Filter the material below so that only lines containing "rows" remain.

[RAW DATA Boundary: Start]

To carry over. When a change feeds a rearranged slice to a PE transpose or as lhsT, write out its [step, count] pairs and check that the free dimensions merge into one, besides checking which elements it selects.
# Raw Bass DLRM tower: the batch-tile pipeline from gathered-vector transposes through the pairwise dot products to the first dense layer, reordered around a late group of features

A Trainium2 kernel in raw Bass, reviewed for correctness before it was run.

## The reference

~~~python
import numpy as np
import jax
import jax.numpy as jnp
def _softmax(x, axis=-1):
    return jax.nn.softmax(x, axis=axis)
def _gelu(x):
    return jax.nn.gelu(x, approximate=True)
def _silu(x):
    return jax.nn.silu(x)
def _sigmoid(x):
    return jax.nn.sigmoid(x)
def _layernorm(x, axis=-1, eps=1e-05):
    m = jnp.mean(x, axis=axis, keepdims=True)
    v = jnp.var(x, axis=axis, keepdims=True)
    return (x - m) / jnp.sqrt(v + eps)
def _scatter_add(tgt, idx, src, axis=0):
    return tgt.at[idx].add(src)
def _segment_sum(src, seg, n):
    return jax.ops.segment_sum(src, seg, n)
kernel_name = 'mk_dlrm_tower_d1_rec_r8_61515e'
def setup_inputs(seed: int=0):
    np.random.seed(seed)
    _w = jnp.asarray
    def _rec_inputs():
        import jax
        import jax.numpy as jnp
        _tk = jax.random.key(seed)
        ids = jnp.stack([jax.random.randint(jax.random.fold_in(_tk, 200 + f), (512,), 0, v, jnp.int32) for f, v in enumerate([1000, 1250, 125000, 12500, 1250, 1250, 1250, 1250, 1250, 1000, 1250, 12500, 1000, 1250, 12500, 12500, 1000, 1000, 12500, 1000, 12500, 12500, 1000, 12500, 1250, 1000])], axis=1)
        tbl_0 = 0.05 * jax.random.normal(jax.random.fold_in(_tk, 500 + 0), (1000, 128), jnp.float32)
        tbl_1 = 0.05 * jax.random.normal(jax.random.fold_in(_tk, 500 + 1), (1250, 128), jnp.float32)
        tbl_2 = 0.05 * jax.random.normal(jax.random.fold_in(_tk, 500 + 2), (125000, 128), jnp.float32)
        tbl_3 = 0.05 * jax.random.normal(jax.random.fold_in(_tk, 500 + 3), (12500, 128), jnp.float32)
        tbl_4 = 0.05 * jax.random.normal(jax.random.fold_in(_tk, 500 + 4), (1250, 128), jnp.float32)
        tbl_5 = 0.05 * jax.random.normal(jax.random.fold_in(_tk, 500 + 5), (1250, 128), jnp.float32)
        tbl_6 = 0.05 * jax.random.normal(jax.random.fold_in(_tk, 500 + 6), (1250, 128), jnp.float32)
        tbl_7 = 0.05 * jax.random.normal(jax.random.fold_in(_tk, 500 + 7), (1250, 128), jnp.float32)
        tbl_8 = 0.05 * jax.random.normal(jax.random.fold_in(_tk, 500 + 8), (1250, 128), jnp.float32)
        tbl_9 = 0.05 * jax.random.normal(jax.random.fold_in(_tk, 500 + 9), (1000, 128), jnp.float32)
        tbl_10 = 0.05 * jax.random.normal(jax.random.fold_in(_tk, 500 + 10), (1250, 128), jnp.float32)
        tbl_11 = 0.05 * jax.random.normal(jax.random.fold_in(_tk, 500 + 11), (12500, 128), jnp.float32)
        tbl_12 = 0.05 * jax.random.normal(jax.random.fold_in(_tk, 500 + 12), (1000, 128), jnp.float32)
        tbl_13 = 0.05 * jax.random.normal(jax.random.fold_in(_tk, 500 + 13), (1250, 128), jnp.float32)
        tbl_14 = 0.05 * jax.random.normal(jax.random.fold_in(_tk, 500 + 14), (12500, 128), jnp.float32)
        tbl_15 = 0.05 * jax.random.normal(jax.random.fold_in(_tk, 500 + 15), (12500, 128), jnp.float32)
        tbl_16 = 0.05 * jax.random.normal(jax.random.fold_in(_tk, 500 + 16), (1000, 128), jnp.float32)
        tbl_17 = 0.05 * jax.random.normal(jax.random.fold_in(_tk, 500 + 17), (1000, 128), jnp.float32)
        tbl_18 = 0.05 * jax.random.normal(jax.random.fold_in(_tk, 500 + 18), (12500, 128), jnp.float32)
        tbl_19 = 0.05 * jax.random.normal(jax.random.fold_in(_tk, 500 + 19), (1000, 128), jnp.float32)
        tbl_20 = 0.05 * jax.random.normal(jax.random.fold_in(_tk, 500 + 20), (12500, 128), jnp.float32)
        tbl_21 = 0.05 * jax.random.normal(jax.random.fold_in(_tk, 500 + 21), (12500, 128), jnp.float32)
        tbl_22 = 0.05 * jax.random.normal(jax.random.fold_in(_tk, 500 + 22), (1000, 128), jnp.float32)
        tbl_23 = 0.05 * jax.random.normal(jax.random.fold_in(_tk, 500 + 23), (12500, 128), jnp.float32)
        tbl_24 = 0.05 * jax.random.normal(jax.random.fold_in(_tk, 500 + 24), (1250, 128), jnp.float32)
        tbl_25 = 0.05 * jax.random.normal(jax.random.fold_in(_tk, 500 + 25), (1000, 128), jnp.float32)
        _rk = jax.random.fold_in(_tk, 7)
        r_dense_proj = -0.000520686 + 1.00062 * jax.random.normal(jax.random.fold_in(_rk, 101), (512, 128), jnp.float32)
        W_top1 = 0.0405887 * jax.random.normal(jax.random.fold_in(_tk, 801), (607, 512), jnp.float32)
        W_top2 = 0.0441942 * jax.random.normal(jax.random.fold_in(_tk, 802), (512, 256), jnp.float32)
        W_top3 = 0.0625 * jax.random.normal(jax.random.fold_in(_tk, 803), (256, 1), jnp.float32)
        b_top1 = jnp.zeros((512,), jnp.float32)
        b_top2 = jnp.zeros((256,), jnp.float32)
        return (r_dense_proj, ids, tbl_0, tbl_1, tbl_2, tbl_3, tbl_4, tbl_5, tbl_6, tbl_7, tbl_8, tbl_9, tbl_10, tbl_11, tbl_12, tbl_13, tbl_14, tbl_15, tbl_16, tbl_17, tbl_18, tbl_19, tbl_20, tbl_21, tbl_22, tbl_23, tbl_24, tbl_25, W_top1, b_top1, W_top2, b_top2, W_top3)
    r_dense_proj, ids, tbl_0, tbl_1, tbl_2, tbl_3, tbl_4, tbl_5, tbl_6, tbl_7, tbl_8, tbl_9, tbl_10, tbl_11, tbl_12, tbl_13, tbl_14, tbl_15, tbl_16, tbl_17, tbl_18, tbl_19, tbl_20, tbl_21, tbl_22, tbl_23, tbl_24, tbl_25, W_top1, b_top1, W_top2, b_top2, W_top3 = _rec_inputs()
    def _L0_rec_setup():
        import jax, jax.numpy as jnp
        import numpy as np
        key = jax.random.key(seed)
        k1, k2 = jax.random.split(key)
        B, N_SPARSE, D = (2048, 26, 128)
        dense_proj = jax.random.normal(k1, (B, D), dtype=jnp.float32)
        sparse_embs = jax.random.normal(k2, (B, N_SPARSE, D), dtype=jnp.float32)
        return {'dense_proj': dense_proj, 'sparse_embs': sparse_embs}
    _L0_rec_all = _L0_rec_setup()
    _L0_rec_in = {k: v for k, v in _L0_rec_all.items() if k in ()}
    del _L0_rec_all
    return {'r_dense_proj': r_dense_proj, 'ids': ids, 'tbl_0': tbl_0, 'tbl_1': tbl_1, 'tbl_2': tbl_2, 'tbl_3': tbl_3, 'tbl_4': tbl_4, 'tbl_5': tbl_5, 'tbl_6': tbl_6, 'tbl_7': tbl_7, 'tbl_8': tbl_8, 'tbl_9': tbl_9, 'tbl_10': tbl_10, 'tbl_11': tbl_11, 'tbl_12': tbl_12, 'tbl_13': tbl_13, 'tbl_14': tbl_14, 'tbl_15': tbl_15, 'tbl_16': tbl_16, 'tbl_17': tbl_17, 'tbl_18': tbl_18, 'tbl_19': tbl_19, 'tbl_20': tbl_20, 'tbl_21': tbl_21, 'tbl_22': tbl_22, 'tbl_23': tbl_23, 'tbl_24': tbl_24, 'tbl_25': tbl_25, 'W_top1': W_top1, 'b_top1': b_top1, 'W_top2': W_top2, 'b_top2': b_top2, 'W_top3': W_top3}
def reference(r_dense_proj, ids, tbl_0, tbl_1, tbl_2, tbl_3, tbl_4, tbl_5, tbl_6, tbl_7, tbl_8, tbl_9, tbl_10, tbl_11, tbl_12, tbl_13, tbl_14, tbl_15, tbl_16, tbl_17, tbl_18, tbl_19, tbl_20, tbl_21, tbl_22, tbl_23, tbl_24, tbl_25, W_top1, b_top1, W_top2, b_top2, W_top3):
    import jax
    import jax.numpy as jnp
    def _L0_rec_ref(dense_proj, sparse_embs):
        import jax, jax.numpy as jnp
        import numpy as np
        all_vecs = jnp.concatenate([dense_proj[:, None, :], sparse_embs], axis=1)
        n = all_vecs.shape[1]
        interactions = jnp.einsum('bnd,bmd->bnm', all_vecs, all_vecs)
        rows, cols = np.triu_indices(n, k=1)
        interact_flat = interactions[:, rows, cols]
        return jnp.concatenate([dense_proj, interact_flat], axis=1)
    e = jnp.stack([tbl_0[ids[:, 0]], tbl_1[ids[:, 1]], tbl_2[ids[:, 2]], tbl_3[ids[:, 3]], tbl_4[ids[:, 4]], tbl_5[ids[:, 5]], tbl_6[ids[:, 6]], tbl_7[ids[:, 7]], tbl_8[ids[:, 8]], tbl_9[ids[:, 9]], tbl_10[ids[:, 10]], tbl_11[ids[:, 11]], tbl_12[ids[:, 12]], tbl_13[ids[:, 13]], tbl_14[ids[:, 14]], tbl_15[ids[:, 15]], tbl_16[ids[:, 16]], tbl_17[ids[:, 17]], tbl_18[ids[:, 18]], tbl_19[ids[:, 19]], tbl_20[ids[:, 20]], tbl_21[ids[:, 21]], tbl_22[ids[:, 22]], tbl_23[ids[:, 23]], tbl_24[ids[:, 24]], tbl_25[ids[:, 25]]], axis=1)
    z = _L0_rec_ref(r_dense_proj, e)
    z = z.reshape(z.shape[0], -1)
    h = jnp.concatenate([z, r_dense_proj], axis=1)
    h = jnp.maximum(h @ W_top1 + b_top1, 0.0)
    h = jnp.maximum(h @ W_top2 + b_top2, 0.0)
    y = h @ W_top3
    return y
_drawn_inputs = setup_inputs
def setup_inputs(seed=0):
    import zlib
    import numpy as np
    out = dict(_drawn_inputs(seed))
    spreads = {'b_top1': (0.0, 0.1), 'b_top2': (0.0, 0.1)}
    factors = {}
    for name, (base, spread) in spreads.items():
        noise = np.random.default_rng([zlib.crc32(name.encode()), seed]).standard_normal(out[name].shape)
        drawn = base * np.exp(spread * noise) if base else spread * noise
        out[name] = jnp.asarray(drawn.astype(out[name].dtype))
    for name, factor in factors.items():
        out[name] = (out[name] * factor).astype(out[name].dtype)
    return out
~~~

[RAW DATA Boundary: End]

**TASK SOLUTION**
        rows, cols = np.triu_indices(n, k=1)
        interact_flat = interactions[:, rows, cols]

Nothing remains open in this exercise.